SAINT-JUST propose un droit d’accueil ou de séjour qui est un contrat de caractère réciproque établissant les mêmes droits aux Français établis à l’étranger et aux étrangers établis en France. Ce contrat crée un statut d’étranger établi dont l’exercice du droit de propriété est limité par l’autorisation de posséder des biens soit par héritage, soit par achat, mais avec l’interdiction de vendre : « Le Français établi en pays étrangers, l’étranger établi en France, peuvent hériter et acquérir ; mais ils ne peuvent aliéner. » Ce qui est visé est le commerce de domination : il s’agit d’empêcher les pratiques des négociants qui établissaient des membres de leur famille dans tous les lieux nécessaires à leur négoce qui structurait les politiques de conquête européennes. La République française annonce ainsi sa volonté de contrôler le négoce et, en l’interdisant aux Français établis à l’étranger, jette les bases d’accords réciproques avec d’autres États. En proposant un droit d’asile aux amis de la liberté et aux vertus malheureuses, un droit de visite aux étrangers et une limitation de l’exercice du droit de propriété dans le but d’établir des rapports commerciaux contrôlés en vue de la paix, SAINT-JUST contribuait à définir un droit d’hospitalité sans le confondre avec une hostilité dangereuse sous couvert de pratiques commerciales dont on connaissait bien, à l’époque, les effets destructeurs de la liberté des peuples. Cette comparaison avec le projet de SAINT-JUST permet d’avancer dans la compréhension du droit cosmopolitique défini par KANT comme restreint aux conditions de l’hospitalité universelle, en vertu du droit de commune possession de la surface de la terre qui n’est pas confondu avec une appropriation du sol. Les trois niveaux juridiques définis plus haut – droit civil, droit des gens, droit cosmopolitique – sont essentiellement nécessaires pour que la paix perpétuelle puisse se matérialiser. Le premier acte de la construction de la paix perpétuelle passe par la constitution d’un noyau d’États républicains ayant renoncé à la guerre de conquête et à la politique de puissance.

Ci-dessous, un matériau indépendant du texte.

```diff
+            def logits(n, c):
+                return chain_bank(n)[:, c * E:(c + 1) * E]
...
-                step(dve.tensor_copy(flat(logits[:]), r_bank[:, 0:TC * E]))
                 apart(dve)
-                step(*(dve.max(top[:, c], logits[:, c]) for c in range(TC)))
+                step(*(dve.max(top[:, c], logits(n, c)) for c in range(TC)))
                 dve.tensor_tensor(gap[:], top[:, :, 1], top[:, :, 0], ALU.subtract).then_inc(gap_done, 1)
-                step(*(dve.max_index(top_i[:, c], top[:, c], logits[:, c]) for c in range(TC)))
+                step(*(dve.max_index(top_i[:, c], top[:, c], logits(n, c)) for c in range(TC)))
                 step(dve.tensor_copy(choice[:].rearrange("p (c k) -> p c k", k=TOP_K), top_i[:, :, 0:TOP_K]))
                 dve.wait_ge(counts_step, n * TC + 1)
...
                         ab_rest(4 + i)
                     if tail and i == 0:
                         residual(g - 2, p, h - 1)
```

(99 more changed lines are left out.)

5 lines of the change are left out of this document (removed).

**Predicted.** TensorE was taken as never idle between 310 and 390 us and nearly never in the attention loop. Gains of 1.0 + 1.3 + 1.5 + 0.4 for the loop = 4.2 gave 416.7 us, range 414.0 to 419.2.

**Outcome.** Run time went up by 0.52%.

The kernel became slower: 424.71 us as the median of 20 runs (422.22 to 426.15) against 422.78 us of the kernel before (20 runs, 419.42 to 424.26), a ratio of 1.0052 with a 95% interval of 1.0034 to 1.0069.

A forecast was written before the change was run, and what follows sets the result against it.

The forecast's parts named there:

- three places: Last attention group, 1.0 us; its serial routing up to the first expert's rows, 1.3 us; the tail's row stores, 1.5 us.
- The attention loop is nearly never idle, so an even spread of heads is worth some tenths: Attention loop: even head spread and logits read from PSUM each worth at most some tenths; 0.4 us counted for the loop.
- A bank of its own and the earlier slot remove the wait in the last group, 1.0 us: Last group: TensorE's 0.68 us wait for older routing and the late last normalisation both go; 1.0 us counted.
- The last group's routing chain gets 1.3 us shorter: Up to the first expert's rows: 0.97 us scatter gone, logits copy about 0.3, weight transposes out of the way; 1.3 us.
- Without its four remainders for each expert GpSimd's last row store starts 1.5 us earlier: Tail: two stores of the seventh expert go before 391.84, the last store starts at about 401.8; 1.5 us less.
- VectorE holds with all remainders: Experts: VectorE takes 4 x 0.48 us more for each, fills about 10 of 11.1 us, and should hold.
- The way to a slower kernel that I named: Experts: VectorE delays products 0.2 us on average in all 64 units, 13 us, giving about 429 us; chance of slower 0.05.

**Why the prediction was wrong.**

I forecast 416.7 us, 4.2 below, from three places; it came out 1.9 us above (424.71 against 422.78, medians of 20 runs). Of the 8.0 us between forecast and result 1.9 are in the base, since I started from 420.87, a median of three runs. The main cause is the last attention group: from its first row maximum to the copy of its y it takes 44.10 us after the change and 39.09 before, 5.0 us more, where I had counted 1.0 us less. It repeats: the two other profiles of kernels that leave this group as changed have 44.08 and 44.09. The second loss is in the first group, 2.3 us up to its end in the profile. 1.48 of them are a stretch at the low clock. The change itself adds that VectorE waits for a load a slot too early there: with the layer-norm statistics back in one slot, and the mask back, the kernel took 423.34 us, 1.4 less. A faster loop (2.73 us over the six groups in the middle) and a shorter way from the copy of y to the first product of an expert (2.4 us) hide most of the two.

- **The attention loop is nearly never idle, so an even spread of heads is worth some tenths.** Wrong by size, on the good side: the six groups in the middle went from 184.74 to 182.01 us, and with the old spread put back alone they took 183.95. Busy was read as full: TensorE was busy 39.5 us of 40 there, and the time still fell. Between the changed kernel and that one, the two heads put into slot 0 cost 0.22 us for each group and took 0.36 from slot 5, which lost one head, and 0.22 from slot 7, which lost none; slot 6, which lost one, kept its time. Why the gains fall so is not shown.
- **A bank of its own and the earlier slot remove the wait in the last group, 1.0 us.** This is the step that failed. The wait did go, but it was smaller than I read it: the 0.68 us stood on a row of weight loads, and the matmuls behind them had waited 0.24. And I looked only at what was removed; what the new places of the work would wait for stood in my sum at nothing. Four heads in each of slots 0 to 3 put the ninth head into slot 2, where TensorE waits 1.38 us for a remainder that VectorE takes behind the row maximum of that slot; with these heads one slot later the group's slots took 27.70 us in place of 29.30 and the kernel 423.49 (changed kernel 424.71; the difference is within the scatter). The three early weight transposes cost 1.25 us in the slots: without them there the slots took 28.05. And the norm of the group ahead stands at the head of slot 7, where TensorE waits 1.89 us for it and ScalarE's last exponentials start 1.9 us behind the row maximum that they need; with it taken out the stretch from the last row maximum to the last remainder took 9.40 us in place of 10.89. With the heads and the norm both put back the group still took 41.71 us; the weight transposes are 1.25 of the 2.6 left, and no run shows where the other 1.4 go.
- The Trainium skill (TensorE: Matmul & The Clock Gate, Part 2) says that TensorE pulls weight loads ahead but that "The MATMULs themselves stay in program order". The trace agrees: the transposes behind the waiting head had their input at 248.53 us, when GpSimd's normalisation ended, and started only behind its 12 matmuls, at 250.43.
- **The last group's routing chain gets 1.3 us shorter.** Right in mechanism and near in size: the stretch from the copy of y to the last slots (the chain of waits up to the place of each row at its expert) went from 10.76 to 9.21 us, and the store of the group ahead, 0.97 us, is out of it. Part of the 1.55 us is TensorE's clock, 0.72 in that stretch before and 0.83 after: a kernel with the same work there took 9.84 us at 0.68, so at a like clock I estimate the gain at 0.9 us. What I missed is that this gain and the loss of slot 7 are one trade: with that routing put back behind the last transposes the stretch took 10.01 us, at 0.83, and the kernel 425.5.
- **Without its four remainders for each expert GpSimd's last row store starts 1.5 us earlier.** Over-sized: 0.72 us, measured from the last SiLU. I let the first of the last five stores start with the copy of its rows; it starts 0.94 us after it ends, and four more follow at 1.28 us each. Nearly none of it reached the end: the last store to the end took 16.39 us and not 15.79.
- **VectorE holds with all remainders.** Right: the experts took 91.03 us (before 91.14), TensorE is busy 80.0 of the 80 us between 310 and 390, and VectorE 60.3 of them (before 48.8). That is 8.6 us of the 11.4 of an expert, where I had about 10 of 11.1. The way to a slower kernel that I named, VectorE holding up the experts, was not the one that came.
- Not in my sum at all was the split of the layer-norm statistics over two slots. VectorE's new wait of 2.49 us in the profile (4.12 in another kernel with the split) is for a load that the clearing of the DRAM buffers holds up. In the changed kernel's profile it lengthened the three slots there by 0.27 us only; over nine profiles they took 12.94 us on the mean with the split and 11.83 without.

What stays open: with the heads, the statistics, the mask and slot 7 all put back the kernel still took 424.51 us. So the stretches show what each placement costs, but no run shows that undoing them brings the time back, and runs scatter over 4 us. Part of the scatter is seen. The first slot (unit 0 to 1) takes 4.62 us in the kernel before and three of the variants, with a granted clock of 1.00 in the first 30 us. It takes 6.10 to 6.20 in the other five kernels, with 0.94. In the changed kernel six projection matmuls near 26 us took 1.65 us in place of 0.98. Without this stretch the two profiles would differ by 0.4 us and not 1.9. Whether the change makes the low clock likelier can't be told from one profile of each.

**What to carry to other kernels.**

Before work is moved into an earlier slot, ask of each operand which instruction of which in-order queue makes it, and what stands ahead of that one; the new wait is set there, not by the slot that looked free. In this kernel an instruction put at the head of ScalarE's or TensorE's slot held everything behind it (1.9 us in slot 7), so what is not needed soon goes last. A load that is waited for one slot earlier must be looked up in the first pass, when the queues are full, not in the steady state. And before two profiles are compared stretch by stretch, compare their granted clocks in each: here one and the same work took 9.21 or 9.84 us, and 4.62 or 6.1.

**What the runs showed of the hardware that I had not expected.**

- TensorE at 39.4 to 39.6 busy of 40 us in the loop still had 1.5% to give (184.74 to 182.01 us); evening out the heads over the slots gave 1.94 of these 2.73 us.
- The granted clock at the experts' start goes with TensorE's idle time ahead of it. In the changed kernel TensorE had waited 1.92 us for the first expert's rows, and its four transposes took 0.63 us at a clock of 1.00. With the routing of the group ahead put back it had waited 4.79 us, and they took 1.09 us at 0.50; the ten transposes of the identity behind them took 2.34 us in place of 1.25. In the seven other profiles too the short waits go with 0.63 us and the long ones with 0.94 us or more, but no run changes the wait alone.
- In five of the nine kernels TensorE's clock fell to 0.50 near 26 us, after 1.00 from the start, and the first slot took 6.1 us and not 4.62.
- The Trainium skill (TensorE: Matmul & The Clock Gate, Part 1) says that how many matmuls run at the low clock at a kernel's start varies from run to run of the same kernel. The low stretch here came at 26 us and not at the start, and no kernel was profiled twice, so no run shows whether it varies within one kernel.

L’allusion à la France est nette : « La possibilité de réaliser cette idée d’une fédération, qui doit s’étendre insensiblement à tous les États et les conduire ainsi à la paix perpétuelle peut être démontrée. Car, si le bonheur voulait qu’un peuple puissant et éclairé se constituât en République (gouvernement qui, par sa nature, incline à la paix perpétuelle), il y aurait dès lors un centre pour cette alliance fédérative ; d’autres États pourraient s’y joindre, afin d’assurer leur liberté, conformément à l’idée du droit des gens. » [42] Enfin, la publicité est la condition indispensable de la justice entre les hommes, car « toutes les actions relatives au droit d’autrui, dont la maxime n’est pas susceptible de publicité, sont injustes » [43]. À tous ceux qui opposent la morale et la politique, et qui voudraient limiter leurs devoirs d’humanité à une « simple bienveillance » sans contenu juridique, KANT répond que la « simple bienveillance » ne peut fonder le droit. Ainsi, KANT reprend et dépasse le débat philosophique des Lumières sur les relations entre les peuples. Le nouveau concept de droit cosmopolitique complète le droit civil et le droit des gens. Il fournit une réponse théorique achevée à l’interrogation iréniste [44] de l’époque moderne.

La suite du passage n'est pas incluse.